The Core Idea
In Databricks, compute is fully separated from storage. That means you always choose your compute — and the exam will test whether you choose correctly for a given scenario.
The decision comes down to four things: who is using it, what the workload is, what performance is needed, and what the governance constraints are.
The Three Compute Types
Clusters
Spark compute — driver + workers. For engineering, notebooks, and ML.
"Spark processing"SQL Warehouses
Optimised for SQL queries and BI tools. For analysts and dashboards.
"BI / SQL analytics"Serverless
Fully managed infra. For quick queries and ad-hoc work without setup.
"no infra management"1. Clusters (All-Purpose & Job)
Clusters are Spark compute environments — a driver node plus workers. They're the backbone of data engineering and ML work.

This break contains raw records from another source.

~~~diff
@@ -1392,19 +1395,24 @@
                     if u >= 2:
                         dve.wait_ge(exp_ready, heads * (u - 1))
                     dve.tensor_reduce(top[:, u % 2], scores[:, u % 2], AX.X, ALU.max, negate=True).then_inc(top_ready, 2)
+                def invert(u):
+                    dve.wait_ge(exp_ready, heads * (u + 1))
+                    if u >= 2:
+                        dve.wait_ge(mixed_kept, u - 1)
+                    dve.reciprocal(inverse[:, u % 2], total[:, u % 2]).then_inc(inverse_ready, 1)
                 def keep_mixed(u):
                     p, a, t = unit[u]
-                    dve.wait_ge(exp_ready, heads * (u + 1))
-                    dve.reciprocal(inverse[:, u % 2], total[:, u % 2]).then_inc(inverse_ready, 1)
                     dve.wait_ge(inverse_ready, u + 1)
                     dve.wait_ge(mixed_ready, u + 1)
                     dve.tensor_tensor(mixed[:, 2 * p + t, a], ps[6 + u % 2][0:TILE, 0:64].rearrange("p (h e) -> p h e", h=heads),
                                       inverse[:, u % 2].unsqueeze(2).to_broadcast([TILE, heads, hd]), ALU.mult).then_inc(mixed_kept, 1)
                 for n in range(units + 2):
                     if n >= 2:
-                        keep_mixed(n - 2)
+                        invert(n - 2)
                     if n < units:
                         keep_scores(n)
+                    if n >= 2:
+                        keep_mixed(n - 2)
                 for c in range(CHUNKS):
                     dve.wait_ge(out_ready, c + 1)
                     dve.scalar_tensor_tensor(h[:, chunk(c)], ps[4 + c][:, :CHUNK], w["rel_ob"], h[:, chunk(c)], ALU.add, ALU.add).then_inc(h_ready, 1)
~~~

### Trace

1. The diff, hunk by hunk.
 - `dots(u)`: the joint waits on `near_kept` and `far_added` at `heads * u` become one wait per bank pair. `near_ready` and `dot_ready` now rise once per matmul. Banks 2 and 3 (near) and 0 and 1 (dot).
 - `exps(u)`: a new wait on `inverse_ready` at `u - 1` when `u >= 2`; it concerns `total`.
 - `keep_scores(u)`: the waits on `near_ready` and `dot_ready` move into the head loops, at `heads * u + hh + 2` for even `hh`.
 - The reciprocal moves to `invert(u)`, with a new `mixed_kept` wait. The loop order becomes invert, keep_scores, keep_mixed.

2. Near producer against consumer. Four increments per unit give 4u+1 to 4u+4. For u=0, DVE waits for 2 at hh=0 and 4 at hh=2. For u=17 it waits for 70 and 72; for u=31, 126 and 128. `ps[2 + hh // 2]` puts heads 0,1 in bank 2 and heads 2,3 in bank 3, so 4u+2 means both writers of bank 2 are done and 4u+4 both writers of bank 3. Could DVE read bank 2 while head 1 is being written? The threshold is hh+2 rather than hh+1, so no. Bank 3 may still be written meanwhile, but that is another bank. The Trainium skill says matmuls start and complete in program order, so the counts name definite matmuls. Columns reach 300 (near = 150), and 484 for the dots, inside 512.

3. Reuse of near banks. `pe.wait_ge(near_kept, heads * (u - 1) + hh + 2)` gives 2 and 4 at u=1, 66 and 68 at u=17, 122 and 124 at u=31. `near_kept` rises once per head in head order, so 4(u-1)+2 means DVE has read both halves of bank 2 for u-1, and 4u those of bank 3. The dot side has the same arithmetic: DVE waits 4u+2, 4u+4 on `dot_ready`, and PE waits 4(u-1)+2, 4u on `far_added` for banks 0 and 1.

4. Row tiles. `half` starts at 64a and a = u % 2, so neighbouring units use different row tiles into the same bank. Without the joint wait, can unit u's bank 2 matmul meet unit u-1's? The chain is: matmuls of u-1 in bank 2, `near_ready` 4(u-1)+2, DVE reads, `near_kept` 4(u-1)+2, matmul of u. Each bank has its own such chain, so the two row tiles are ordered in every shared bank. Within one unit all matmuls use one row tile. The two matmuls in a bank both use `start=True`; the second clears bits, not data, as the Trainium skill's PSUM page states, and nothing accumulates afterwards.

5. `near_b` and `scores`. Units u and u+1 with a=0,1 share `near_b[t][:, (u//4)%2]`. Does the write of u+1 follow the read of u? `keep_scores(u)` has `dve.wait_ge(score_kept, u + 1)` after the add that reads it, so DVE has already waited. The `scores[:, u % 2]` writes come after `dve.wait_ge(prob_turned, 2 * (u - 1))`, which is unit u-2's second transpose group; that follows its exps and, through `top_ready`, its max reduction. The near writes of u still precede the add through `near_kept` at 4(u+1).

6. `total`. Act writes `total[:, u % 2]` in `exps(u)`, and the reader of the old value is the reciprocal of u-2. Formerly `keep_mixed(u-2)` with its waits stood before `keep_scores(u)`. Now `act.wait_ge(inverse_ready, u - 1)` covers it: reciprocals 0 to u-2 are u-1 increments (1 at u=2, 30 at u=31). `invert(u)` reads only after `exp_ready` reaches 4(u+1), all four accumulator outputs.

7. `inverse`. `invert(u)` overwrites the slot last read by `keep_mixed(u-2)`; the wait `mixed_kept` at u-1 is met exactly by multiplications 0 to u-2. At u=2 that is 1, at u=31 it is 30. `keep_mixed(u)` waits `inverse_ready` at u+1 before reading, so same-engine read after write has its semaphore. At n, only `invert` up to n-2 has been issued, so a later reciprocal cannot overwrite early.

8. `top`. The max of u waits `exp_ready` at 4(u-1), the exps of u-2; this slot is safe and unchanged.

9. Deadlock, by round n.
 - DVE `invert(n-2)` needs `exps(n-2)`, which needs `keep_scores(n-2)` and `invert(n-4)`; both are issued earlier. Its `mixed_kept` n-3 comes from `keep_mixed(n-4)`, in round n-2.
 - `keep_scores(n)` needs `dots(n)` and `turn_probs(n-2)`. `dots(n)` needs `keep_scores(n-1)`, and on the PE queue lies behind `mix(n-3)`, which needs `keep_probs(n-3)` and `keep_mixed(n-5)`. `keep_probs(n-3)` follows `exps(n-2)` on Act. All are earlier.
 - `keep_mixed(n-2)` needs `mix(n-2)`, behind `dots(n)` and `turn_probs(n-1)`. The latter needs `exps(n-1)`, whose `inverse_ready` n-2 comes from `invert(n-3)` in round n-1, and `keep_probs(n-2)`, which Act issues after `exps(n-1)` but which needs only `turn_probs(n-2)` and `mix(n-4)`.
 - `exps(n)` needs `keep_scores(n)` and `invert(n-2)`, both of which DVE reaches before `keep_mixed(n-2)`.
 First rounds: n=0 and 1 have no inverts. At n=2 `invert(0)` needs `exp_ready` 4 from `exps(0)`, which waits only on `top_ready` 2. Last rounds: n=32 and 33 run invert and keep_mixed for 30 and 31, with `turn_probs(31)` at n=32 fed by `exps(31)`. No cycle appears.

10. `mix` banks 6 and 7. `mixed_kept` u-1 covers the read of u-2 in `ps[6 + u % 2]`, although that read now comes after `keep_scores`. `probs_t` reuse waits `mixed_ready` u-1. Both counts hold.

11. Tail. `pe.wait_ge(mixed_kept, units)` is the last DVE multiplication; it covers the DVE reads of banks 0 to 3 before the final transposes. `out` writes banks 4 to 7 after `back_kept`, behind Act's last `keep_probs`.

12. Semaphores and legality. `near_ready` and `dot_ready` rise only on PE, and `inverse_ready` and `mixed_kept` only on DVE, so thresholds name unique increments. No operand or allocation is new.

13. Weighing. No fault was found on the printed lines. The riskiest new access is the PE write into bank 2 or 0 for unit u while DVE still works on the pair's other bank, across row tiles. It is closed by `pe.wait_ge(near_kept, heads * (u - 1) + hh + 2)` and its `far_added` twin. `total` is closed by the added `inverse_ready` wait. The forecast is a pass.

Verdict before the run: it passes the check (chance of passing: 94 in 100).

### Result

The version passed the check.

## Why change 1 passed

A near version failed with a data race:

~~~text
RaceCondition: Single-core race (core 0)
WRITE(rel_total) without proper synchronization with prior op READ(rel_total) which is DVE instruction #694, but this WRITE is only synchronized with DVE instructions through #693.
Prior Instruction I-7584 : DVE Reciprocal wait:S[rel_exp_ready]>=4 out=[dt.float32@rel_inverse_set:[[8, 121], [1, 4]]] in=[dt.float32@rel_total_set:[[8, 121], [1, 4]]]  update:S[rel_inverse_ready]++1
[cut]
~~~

All-purpose clusters are interactive, designed for notebooks and development. Job clusters spin up for a single job, then terminate automatically — cheaper and the right choice for production pipelines.
2. SQL Warehouses (Databricks SQL)
SQL Warehouses are optimised purely for SQL queries and BI tools. They come in three flavours: Classic, Pro, and Serverless SQL Warehouse. The underlying compute is still Spark, but the interface and optimisation is all about query performance.
3. Serverless Compute
Serverless means Databricks manages the infrastructure entirely — no cluster config, no warm-up decisions. It appears as both a Serverless SQL Warehouse and (in newer platform versions) as Serverless Jobs.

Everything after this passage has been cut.